For any $(\phi, \psi)\in\text{Aut}(H)\times\text{Aut}(K)$ , define $\sigma(hk)=\phi(h)\psi(k)$ . Then
$\begin{aligned} \sigma(h_1k_1h_2k_2)&=\sigma(h_1h_2k_1k_2)\\ &\text{(}H, K\ \text{normal and}\ H\cap K=\{e\}\ \text{implies elements of}\ H, K\ \text{commute)}\\ &=\phi(h_1h_2)\psi(k_1k_2)\\ &=\phi(h_1)\phi(h_2)\psi(k_1)\psi(k_2)\\ &=\phi(h_1)\psi(k_1)\phi(h_2)\psi(k_2)\\ &=\sigma(h_1k_1)\sigma(h_2k_2). \end{aligned}$
So $\sigma$ is a homomorphism.

If $hk\in\ker\sigma$ , then $\phi(h)\psi(k)=e$ , so that $\phi(h)=(\psi(k))^{-1}$ . Then since $H\cap K=\{e\}$ , so $\phi(h)=\psi(k)=e$ , so that $h=k=e$ . Thus $\ker\sigma=\{e\}$ and $\sigma$ is injective.
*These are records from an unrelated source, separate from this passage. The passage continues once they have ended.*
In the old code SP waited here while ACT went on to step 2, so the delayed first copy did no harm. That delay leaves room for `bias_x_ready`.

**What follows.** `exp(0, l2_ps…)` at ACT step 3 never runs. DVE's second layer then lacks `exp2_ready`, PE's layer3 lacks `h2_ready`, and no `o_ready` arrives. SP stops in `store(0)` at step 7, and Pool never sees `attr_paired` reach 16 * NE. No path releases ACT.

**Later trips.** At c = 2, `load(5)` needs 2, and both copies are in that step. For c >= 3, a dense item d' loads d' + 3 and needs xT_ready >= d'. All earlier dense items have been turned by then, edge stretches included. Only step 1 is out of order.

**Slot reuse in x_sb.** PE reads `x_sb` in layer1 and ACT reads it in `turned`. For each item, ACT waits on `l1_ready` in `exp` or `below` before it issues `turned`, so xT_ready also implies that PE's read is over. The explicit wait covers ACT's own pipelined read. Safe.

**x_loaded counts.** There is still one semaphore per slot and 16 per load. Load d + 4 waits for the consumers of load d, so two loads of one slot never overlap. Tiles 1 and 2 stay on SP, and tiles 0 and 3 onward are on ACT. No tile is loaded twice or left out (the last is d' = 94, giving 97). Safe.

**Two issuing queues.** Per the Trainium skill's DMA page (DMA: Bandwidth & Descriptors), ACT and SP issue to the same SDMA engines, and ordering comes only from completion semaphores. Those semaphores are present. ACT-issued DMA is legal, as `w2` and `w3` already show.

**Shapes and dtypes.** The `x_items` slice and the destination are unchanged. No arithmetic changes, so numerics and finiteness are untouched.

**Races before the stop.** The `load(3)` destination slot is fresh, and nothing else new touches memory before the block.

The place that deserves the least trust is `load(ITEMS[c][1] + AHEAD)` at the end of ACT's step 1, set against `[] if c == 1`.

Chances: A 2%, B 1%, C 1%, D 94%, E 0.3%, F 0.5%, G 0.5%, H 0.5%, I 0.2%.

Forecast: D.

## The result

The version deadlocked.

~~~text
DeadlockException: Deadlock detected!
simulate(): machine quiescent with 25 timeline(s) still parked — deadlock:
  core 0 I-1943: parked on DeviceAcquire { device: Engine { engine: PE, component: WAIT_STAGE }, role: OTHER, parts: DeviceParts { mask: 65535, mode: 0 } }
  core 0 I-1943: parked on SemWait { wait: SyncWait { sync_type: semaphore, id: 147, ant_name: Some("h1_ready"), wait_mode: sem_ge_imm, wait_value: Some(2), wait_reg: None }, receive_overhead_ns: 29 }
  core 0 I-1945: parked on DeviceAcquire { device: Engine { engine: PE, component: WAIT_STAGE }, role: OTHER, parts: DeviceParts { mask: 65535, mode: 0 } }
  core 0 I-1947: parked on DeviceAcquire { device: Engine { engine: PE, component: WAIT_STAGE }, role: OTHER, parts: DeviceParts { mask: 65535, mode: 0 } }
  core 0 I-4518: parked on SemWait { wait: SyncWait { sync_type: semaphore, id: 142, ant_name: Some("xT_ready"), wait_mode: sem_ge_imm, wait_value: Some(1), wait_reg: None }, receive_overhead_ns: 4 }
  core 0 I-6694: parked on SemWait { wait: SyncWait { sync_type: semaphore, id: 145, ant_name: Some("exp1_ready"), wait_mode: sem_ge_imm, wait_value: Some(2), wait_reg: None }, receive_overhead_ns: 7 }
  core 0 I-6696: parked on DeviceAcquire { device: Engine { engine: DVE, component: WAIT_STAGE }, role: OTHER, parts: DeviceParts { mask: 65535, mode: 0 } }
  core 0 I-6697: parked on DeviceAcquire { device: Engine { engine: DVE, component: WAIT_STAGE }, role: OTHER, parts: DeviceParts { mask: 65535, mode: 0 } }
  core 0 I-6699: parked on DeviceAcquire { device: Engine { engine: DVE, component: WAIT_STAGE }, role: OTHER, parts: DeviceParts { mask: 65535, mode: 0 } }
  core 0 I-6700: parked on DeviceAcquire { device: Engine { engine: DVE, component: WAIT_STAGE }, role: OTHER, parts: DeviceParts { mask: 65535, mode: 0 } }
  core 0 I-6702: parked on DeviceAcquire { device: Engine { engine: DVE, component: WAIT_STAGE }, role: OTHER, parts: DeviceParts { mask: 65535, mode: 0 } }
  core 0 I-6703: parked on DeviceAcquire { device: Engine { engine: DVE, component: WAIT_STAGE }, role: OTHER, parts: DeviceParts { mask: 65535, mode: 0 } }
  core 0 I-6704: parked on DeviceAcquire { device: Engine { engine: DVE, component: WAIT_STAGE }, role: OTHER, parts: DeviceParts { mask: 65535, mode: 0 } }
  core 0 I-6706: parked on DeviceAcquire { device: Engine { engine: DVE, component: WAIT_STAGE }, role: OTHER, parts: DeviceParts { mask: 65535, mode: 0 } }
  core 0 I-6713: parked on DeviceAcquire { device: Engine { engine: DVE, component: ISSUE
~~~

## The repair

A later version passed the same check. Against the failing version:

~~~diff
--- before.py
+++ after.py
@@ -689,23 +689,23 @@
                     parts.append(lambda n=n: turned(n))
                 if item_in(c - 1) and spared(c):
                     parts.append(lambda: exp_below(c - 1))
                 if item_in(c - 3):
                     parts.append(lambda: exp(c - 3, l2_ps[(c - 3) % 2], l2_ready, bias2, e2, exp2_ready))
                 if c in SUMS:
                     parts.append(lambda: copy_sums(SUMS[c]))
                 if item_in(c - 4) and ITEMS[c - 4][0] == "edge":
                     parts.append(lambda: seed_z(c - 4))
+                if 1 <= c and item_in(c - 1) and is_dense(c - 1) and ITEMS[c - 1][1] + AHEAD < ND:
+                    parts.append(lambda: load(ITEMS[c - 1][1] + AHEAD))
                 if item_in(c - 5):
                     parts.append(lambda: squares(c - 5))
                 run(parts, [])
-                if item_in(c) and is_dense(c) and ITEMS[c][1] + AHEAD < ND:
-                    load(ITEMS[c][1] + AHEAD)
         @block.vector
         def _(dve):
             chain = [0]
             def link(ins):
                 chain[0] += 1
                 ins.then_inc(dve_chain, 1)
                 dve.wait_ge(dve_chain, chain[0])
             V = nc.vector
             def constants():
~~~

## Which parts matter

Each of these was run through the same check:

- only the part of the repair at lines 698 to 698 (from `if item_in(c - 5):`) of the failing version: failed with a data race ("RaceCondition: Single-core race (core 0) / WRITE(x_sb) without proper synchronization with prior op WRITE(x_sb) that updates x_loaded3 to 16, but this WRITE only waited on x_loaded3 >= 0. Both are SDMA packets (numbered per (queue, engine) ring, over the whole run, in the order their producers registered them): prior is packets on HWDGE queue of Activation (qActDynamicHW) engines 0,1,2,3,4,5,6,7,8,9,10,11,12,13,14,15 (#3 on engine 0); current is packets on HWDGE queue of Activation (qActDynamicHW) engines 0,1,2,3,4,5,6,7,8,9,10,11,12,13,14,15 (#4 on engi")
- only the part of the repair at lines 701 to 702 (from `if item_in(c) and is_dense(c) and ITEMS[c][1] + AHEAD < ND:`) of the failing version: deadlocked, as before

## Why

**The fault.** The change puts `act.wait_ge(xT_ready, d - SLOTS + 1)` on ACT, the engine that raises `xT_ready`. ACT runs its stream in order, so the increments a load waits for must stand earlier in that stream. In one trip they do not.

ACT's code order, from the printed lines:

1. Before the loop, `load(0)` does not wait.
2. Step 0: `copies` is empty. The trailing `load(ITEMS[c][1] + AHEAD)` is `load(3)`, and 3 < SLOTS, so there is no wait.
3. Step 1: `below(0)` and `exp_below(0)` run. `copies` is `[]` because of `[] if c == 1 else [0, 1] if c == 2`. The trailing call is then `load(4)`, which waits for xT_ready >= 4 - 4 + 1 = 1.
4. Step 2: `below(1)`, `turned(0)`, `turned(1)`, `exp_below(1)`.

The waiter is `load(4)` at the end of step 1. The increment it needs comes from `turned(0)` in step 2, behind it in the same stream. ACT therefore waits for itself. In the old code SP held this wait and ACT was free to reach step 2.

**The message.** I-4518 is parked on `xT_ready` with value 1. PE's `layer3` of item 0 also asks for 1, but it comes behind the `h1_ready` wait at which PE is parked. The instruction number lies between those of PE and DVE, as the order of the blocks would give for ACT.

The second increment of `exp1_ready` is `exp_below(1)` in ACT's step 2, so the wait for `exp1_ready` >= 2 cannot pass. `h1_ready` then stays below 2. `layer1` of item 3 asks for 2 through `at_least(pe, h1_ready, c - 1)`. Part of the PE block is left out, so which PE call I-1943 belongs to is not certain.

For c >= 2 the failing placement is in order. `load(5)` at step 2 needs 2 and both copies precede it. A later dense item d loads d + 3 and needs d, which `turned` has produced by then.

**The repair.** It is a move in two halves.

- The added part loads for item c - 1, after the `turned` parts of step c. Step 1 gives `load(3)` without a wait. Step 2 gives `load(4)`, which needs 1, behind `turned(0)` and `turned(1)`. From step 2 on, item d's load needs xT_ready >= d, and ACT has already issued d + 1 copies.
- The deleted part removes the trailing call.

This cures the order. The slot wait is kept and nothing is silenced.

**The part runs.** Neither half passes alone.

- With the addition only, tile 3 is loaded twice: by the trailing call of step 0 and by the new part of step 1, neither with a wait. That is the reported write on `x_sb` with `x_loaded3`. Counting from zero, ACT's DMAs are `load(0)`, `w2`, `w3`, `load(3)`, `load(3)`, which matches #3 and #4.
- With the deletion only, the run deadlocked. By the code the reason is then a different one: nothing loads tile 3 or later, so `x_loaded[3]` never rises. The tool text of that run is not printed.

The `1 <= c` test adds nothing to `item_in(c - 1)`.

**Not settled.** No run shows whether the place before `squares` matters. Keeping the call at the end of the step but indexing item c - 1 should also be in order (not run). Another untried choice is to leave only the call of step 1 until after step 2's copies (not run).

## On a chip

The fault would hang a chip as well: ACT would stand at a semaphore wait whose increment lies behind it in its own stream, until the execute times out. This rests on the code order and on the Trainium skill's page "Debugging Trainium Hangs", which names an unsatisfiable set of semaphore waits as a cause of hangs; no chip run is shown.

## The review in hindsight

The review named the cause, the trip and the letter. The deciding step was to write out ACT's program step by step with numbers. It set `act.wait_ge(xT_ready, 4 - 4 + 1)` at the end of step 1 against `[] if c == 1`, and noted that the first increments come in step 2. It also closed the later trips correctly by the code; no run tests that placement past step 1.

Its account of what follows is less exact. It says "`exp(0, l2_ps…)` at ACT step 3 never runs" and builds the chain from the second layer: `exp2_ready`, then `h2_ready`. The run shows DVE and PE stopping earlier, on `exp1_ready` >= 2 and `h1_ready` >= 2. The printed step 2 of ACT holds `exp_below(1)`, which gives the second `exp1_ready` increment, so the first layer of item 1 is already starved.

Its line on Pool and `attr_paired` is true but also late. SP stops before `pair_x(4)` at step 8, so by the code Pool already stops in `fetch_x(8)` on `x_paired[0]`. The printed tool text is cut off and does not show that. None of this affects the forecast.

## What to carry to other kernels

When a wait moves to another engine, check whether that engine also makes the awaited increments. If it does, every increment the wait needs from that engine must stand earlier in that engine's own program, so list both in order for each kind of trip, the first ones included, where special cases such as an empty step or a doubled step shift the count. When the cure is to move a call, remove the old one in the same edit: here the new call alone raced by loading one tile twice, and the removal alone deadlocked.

Any $h\in H$ can be written as $\phi(h')$ since $\phi$ is bijective. Similarly, any $k\in K$ can be written as $\psi(k')$ . Then $\sigma(h'k')=\phi(h')\psi(k')=hk$ so $\sigma$ is surjective.

Thus $\sigma\in\text{Aut}(G)$ . Note that $\sigma|_H=\phi$ since $\sigma|_H(h)=\sigma(h\cdot 1)=\phi(h)\psi(1)=\phi(h)$ . Similarly, $\sigma|_K=\psi$ . So $\Psi(\sigma)=(\phi,\psi)$ and $\Psi$ is surjective.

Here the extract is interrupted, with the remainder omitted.